Gemini 3.1 Pro: 77.1% on ARC-AGI-2, Hallucination Rate Dropped from 88% to 44%
Release
February 20, 2026—Google officially launches Gemini 3.1 Pro.
This is the non-reasoning mode version of the February 13 Gemini 3 Deep Think, prioritizing practicality and generalization over specialized reasoning breakthroughs.
Core Numbers
ARC-AGI-2 Benchmark
| Model | ARC-AGI-2 Score | vs Previous Gen |
|---|---|---|
| Gemini 3.0 Pro | 31.1% | — |
| Gemini 3.1 Pro | 77.1% | +148% |
Score more than doubled. On ARC-AGI-2—considered one of the best benchmarks for measuring general reasoning—77.1% was the highest ever for a non-reasoning mode model at the time.
Hallucination Rate Improvement
| Model | Hallucination Rate |
|---|---|
| Gemini 3.0 Pro | 88% |
| Gemini 3.1 Pro | 44% |
Cut in half. Google didn’t disclose the exact evaluation methodology (different benchmarks define hallucination differently), but the magnitude is notable.
Tool Use (APEX-Agents)
| Model | APEX-Agents |
|---|---|
| Gemini 3.0 Pro | 18.4% |
| Gemini 3.1 Pro | 33.5% |
Tool call success rate improved ~82%.
How It Differs from Deep Think Mode
Deep Think (February 13) is a dedicated reasoning mode that gives the model maximum thinking time—high latency is the tradeoff.
3.1 Pro is the practical mode, with normal latency.

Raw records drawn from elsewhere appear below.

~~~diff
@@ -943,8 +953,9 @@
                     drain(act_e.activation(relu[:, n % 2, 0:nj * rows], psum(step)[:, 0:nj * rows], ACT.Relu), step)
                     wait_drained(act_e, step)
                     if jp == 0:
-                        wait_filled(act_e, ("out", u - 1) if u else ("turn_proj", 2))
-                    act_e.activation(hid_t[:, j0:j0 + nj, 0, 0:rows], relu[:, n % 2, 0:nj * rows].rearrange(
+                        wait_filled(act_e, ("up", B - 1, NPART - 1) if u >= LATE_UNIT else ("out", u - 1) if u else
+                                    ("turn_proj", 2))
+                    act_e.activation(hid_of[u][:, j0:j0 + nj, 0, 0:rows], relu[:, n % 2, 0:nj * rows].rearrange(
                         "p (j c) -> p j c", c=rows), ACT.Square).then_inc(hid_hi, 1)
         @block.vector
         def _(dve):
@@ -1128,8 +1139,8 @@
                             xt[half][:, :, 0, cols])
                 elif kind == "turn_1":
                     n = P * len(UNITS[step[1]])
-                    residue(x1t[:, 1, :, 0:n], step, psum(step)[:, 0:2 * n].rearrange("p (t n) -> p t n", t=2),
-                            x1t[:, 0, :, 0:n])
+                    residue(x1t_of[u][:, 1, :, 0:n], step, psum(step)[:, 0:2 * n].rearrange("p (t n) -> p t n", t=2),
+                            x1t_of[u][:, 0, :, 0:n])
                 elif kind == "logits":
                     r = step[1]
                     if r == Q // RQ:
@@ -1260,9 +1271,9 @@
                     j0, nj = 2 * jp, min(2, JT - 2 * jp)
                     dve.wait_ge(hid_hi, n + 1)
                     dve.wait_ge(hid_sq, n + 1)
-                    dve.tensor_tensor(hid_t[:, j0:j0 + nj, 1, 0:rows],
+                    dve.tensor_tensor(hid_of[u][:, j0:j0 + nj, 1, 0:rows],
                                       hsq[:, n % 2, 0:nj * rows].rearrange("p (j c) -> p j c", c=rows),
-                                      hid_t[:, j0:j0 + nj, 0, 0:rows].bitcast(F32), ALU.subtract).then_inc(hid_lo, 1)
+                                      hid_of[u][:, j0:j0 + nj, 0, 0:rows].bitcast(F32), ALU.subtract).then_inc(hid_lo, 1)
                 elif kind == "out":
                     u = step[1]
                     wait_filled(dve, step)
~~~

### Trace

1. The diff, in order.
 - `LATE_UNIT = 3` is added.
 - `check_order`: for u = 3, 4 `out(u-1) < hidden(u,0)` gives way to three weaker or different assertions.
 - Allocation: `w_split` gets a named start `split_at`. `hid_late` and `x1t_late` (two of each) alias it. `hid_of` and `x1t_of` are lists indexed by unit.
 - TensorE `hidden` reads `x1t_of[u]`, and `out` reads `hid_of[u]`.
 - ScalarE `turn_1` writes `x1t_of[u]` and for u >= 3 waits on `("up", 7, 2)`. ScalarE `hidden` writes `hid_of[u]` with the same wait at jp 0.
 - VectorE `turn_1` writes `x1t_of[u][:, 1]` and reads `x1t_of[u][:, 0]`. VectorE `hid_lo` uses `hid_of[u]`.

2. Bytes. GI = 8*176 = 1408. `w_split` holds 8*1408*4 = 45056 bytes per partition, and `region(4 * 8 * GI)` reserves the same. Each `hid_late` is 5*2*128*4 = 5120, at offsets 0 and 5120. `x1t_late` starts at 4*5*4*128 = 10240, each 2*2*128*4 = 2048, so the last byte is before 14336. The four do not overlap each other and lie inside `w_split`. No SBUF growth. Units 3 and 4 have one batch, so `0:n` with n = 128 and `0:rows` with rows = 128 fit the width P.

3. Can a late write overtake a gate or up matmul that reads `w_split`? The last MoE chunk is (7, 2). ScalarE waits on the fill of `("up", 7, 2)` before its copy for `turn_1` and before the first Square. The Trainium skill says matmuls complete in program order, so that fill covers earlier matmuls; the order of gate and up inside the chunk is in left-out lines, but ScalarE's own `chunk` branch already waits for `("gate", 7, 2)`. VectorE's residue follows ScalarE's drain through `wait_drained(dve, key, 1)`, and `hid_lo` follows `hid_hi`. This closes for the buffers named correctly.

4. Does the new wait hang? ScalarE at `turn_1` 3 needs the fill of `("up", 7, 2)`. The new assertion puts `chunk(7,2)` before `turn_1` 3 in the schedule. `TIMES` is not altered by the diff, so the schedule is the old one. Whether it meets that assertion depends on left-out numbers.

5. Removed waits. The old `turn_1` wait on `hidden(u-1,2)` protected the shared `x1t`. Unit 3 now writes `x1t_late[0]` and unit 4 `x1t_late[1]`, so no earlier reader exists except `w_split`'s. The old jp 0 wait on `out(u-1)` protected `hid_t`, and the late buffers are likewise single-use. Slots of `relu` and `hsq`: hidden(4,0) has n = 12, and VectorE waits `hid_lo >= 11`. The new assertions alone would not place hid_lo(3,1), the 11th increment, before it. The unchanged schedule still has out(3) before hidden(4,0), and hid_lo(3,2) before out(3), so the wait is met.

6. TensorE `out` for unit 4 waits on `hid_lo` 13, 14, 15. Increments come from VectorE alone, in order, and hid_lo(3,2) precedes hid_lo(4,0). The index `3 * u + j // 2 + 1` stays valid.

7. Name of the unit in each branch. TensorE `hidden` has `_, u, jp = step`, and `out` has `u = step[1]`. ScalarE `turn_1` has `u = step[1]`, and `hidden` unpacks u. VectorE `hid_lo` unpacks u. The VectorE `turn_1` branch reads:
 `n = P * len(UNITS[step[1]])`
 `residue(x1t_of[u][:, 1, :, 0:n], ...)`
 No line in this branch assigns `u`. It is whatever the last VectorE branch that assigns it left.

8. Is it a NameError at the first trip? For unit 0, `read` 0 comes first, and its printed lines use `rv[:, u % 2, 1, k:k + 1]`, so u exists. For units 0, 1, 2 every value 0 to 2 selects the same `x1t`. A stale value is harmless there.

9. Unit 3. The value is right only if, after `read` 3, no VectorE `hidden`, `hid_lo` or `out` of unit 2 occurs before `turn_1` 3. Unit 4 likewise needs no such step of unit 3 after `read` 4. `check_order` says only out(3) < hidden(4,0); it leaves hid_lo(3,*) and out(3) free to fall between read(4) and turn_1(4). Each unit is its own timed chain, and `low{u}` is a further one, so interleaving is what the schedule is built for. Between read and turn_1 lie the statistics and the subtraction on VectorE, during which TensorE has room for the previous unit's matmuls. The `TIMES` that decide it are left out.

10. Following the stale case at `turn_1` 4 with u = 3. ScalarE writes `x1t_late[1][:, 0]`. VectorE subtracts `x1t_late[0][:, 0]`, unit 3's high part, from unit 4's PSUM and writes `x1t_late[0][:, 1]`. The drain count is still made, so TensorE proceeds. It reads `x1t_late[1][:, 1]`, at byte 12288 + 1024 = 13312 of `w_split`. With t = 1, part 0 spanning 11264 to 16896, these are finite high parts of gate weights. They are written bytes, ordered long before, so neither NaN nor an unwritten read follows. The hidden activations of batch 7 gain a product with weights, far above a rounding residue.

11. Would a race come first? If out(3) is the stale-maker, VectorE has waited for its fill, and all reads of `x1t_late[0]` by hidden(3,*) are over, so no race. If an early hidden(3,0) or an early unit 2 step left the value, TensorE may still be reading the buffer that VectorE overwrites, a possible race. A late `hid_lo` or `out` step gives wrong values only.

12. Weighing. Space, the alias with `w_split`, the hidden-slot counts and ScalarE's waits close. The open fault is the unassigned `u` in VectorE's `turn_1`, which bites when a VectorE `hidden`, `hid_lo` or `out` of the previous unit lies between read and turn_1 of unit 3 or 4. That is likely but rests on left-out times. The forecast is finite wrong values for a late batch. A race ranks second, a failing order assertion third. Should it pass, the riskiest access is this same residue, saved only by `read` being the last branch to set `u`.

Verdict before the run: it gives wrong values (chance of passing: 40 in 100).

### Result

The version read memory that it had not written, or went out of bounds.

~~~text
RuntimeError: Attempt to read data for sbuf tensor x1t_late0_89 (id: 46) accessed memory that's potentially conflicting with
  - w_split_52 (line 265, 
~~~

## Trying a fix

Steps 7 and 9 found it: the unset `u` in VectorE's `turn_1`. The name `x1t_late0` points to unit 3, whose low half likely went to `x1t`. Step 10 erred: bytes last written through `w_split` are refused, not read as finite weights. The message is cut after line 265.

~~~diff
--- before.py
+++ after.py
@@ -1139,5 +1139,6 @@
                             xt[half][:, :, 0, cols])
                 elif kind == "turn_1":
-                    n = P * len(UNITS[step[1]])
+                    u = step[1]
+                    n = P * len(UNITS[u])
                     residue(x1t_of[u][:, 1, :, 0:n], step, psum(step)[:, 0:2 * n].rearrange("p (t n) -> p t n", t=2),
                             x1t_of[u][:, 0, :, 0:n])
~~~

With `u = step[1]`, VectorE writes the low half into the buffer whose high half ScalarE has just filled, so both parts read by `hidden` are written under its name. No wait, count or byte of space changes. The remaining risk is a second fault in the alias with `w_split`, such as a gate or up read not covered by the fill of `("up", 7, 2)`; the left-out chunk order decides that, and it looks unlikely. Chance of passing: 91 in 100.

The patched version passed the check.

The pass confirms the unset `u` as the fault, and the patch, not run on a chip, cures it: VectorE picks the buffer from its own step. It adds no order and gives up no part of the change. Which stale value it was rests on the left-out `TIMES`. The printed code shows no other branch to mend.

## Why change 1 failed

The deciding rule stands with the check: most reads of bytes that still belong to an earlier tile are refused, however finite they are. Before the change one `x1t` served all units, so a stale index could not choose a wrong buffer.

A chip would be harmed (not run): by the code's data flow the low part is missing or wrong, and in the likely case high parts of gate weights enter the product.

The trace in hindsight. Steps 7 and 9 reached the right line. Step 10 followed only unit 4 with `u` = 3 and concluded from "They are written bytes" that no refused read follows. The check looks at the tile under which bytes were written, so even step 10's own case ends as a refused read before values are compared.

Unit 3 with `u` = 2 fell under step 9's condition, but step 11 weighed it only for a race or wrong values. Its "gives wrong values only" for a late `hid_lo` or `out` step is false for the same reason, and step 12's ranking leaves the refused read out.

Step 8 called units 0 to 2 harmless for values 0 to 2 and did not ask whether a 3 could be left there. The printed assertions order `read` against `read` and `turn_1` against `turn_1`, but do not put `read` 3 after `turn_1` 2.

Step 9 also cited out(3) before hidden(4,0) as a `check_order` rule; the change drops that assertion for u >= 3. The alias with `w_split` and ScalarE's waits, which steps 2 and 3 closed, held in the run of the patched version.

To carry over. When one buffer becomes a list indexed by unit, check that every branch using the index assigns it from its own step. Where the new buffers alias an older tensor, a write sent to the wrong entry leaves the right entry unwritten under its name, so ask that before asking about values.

It uses some distillation techniques to transfer Deep Think’s reasoning capability, retaining most of the reasoning gains while returning to acceptable latency.
Meaning for Developers
77.1% on ARC-AGI-2 means this model is quite capable on complex abstract reasoning tasks. A viable choice for products requiring understanding of complex rules and multi-step inference.
44% hallucination rate is still not low, but for use cases involving long document understanding and multi-step reasoning, 3.1 Pro is substantially more usable than the previous generation.